Five years ago, China was the great hope of the European Union. Brussels believed the Middle Kingdom was moving along the same path of postmodern pacificism being taken by Europe. Today, Europeans recognise this was an illusion, argues a senior editor at India’s Hindustan Times.
Three or four years ago, European foreign policy circles did little but complain about the United States of Bush and the bullyboys in the Kremlin. China, however, was acclaimed as the power that understood the worth of European civilisation. “EU diplomats exude optimism when asked about China,” wrote Katinka Barysch of the Centre of European Reform. “Chinese leaders, unlike most Russians and Americans, like and respect the European Union.”
Brussels began to see values in Beijing’s worldview that were invisible to countries closer to China. China, it was said, sought a multipolar world based on international law. Its politik was all about soft power. EU President Jose Manuel Barroso, after a 2005 visit to China, spoke of an EU-China-US “triangulation” that would mould “a 21st century world order.” He envisioned a “cooperative Eurasia under Sino-European leadership and a China-centred US policy towards Asia.” Some saw Europe as an elder statesmen teaching the Chinese novice the ways of the world. “Europe is being asked to face its historical responsibility,” declared an analysis by a Spanish think-tank. Europeans today wonder what they were smoking. At this year’s Brussels Forum, the disillusionment was palpable. “Wishful thinking,” was how European analyst Charles Grant termed Europe’s China fixation.
Even as early as two years ago, European officials were more positive about China than about the US. Beijing seems to have assiduously fed this rose-tinted vision. “On the whole China acts in accordance with international law,” said the Paris-based Institute for Strategic Studies. “China’s alleged role in the spread of Weapons of Mass Destruction is exaggerated,” said another European analysis. If anyone disputed US estimates of China’s real defence expenditure it was a European analyst.
China had no illusions of what Europe meant to it. Europeans were wealthy but weak. They should be wooed for economic reasons, but ignored for strategic ones. Beijing treated the relationship like a game of chess “with 27 opponents crowding the other side of the board and squabbling about which piece to move.”
The EU became China’s number one trading partner but Beijing put up so many barriers that the trade deficit ballooned to nearly 170 billion euros — in Beijing’s direction. Europe complained and was ignored. Europe is economically big, said Chinese academic Pan Wei, “but we no longer fear it because we know that the EU needs China more than China needs the EU.” Grant says “We have suffered more from yuan manipulation than the US.” But Europe had to wait for the US to do something about it.
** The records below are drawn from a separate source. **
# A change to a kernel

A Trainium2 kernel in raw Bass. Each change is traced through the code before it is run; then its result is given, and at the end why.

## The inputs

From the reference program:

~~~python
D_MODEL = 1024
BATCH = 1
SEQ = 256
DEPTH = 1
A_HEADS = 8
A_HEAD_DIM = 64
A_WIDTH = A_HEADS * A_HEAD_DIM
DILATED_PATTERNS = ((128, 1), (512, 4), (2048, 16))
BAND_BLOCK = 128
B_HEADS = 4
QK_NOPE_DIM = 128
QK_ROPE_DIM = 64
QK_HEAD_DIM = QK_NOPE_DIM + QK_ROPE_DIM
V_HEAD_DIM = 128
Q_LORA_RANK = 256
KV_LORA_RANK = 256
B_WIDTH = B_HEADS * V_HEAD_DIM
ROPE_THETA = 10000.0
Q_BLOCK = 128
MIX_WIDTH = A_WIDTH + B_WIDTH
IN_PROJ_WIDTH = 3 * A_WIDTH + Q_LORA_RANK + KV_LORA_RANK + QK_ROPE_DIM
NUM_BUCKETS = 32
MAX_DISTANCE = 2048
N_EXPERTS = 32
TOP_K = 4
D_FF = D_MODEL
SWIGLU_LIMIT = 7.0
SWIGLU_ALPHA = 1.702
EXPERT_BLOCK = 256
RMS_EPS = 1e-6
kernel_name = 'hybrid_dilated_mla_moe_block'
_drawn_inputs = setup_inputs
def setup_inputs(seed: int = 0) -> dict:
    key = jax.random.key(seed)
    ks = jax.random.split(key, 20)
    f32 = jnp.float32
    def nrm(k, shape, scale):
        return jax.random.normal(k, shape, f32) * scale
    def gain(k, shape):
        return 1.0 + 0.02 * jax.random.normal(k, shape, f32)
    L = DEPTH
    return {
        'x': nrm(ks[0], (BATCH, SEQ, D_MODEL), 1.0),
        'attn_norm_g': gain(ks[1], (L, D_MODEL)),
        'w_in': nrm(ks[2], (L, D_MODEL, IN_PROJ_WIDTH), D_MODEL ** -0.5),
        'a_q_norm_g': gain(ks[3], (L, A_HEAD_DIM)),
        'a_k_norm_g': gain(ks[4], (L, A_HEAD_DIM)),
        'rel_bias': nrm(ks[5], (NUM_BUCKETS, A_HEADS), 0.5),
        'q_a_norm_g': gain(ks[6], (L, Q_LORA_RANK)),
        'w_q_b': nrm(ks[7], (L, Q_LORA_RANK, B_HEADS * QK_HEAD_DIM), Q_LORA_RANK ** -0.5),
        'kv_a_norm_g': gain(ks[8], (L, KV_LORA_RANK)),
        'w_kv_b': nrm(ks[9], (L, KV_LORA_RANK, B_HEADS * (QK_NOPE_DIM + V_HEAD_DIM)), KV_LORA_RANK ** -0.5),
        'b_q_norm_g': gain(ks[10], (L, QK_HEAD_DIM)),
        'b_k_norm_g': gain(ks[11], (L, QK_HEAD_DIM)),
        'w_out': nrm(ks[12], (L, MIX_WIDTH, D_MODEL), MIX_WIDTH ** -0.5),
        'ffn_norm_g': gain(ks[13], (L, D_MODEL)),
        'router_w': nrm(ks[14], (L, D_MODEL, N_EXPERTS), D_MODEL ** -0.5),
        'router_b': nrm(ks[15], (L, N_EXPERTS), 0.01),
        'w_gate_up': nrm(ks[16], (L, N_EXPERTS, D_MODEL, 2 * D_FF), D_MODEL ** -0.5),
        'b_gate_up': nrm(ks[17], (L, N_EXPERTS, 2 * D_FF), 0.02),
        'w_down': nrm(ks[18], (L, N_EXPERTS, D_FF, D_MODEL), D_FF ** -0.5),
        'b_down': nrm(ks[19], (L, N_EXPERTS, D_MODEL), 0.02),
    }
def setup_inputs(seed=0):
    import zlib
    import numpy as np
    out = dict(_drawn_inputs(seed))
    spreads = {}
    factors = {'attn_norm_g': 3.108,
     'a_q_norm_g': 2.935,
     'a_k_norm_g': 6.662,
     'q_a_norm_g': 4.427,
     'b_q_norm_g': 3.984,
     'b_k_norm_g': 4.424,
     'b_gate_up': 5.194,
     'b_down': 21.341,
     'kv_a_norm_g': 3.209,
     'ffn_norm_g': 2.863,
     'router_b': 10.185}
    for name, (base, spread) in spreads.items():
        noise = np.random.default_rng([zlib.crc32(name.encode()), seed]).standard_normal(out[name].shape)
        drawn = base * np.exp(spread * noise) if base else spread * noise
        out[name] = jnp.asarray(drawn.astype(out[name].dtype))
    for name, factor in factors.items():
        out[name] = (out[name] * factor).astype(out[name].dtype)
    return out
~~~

Though scepticism had begun to creep into corporate and official circles, the brutal suppression of the Tibetan riots in 2008 popped the Sinophile bubble. A poll of the five largest European nations saw China replace the US as the “greatest threat to global stability” — the figure was 12 per cent in 2006 and jumped to 35 per cent post-riots. A review of relations last year by the European Council for Foreign Relations was brutal. “EU’s China strategy is based on an anachronistic belief that China, under the influence of European engagement, will liberalise its economy, improve the rule of law and democratise its politics…yet China’s foreign and domestic policy has evolved in a way that has paid little heed to European values, and today Beijing regularly contravenes or even undermines them.” China’s treatment of the EU is “akin to diplomatic contempt.”
It was a treatment encouraged by the fragmented manner of the EU’s response to China. Germany led the China hardline. At the other end of the spectrum was Romania, which Chinese officials described as their “all-season partner”. However, this mosaic allowed Beijing to play various EU members against each other — and it did so with skill.
The final nail in the coffin was the Copenhagen climate summit. China ruthlessly reduced Europe’s green dreams to carbon ash. John Hemmings of the Royal United Service Institute declared “the great love affair between Europe and China is over.” Grant said the EU “should abandon the fiction of a ‘strategic partnership’ which cannot be meaningful when the values of the two sides are so different.”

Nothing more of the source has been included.